Course description
Programme description
- Unique range of modules across all periods of French and Francophone literature.
- Modules taught by established specialists in a department with a lively research and postgraduate culture.
- Particular strengths in literary and critical theory and medieval French and Occitan literature.
The programme is centred around a core module in literary and critical theory. Optional modules reflecting the research interests of staff ranging from the Middle Ages to the present day (including modern French thought and Francophone literature) are offered. The degree programme comprises:
Core module on research methodology and critical theory and optional modules which may include: Subjectivity/Intersubjectivity in Old French Literature; Medieval Occitan; Christine de Pizan; Topics in 17th-century Rhetoric & Poetics: A Libertine Poetics?; Civility & Discord in the French Wars of Religion; The French Novel 1750-1800; Painters & Writers: the Image of the Artist in 19th century French Literature; Avant-Gardes of the 1920s & 1930s; Contemporary French Women's Writing; French Psychoanalytic Writing since 1945; Literature & Culture in Second-Empire France; Contemporary Francophone Writing; 'Life' & 'Living' in Recent French Thought; Dissertation.
Programme format and assessment
Core module and optional modules, assessed by extended essay plus a compulsory dissertation of approximately 10,000 words.
Programme modules for MA French Literature & Culture
Contemporary Women's Writing
The module aims to introduce students to a range of leading contemporary French women writers through a study of their novels, with the primary focus on Beur women's writing. Through a close analysis of the texts themselves, students will examine recurrent themes and forms in recent women's writing.

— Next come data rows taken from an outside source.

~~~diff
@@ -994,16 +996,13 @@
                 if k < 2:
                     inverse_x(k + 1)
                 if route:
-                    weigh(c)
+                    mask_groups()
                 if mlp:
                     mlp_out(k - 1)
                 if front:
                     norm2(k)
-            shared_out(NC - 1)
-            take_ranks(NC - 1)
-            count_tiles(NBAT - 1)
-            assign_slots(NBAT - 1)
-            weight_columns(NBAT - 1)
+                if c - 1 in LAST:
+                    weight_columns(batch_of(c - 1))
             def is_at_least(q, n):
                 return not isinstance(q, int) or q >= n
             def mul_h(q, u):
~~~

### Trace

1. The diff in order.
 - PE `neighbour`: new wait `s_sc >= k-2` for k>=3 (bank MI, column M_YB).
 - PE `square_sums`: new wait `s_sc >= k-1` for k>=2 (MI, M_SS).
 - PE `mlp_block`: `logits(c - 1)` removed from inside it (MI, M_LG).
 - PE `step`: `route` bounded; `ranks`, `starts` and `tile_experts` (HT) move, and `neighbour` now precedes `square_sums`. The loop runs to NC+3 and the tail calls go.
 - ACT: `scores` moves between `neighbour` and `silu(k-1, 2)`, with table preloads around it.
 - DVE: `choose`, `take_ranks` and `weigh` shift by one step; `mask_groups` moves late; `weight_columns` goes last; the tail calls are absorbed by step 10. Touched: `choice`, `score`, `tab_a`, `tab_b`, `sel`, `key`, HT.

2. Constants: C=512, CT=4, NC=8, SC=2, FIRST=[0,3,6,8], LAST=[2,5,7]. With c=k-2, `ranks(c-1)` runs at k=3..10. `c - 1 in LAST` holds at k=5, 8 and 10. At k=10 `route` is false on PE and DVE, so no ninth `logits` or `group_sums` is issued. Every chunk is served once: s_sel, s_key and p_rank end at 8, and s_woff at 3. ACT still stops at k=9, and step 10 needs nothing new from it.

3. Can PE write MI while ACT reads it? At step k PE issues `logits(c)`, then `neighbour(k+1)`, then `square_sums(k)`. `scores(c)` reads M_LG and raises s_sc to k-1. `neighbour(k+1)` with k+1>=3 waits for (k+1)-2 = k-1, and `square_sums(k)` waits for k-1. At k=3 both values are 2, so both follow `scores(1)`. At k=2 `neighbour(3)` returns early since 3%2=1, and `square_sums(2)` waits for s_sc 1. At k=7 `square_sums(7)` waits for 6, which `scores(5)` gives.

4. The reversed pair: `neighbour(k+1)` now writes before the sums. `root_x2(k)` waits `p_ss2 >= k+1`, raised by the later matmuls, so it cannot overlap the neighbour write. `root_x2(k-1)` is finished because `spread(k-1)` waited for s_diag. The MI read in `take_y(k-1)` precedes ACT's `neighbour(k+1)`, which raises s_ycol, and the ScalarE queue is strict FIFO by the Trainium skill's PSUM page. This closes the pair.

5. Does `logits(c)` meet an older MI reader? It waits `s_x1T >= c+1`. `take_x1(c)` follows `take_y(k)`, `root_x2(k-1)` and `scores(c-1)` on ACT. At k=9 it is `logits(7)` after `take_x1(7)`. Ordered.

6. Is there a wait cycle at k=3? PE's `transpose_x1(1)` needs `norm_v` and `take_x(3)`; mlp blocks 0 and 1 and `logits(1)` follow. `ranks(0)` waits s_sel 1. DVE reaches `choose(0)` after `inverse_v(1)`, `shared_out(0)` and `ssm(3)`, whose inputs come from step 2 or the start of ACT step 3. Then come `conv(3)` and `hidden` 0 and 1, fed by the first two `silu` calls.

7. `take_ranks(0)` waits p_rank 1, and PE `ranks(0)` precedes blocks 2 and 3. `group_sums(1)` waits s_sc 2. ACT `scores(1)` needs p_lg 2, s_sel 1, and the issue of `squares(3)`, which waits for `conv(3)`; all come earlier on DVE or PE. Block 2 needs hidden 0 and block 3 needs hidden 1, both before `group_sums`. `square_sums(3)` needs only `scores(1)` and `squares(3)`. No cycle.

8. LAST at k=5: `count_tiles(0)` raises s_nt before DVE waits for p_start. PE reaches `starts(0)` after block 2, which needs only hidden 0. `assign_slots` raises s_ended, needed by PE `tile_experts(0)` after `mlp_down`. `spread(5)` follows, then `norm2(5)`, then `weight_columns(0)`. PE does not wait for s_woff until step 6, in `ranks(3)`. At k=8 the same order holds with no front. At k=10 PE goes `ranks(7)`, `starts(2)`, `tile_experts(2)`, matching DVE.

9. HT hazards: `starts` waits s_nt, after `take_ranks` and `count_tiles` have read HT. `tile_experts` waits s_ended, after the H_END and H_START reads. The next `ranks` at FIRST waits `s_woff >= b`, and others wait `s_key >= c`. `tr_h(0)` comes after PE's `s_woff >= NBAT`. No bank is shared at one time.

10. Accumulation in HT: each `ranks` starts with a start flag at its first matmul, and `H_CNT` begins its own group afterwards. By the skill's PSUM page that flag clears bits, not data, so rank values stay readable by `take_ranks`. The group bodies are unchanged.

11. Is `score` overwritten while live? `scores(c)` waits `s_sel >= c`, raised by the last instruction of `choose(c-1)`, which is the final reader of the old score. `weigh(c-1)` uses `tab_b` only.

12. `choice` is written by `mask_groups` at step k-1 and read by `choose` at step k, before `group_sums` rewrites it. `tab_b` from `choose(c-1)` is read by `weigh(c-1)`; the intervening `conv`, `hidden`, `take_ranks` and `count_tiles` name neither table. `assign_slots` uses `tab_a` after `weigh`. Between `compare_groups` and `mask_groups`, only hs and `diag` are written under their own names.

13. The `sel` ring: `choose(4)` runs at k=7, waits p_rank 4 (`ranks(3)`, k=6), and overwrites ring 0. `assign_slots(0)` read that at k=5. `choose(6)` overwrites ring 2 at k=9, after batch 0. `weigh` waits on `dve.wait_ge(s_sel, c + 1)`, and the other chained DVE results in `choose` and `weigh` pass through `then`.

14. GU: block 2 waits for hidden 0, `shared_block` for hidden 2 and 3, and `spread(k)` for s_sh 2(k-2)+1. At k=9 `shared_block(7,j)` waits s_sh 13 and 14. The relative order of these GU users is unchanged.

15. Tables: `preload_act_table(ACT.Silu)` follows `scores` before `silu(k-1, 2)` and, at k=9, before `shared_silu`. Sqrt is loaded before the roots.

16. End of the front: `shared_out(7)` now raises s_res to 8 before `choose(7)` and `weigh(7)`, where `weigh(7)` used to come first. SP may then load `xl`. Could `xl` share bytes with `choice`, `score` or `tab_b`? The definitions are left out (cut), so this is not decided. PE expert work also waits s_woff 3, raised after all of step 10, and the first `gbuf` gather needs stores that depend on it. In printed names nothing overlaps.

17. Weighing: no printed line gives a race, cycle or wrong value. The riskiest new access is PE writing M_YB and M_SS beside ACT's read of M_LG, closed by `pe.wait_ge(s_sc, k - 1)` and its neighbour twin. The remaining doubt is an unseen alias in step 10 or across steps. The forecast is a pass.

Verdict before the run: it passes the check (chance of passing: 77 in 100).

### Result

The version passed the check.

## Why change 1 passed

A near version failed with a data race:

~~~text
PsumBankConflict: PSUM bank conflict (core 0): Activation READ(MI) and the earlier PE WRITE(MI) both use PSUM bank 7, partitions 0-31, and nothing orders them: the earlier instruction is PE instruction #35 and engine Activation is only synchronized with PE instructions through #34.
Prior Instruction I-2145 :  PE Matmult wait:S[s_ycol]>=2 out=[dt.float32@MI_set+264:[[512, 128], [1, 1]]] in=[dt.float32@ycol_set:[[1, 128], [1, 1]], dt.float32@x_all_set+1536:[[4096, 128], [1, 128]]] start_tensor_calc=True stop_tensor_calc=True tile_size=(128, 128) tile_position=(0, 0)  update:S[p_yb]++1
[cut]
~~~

Desiring Obscure Objects: The Avant-Garde in France in the 1920s and 1930s
The module aims to develop a detailed knowledge of the aesthetic and intellectual texts and contexts of the avant-gardes of the 1920s and 30s in France, as well a critical awareness of the concept of the avant-garde and its variations. It aims to develop an understanding of the implications of iconic and textual manipulation, and of how the limits of visual and textual sense may be transgressed. It aims to stress the interdisciplinary nature of such a study, emphasising the interpenetration of visual-aesthetic and purely literary contexts. It aims further to develop a knowledge and an understanding of contemporary critical revisions of these debates. It aims to develop the methodological and critical skills pertinent to the reading, analysis and conceptualisation of complex iconic and discursive texts, as well as of how the two may interact.
Francophone Literatures
The module will provide a fairly comprehensive overview of the key issues that are shaping the contemporary production and reception of francophone literatures in Africa and the Caribbean, and will prepare candidates for research in the field. The material of the first semester will be predominantly drawn from the sub-Saharan African context, while that of the second semester will be predominantly from the francophone Maghreb, with some considertation of the francophone Caribbean context.
Medieval Occitan Literature
This module offers an introduction to the sophisticated and influential culture of the troubadours, who are well-known as the earliest love poets in any European vernacular. It may also serve as a preparation for research in the field.
Painters and Writers: the image of the artist in 19th-century French literature
The image of the painter features prominently in many nineteenth-century French novels. The module explores the implications of this figure through comparisons of four major realist and naturalist texts in which artists play important roles; students will be introduced to the great 19th century debate about realist and naturalist aesthetics.
The French Novel 1750-1800
Students make their own choices as to which texts they will study in depth. It is useful, but not essential to have some knowledge of the development of the genre in the first half of the century, and in other European countries (especially England).
Duration
One year FT, two years PT, September to September.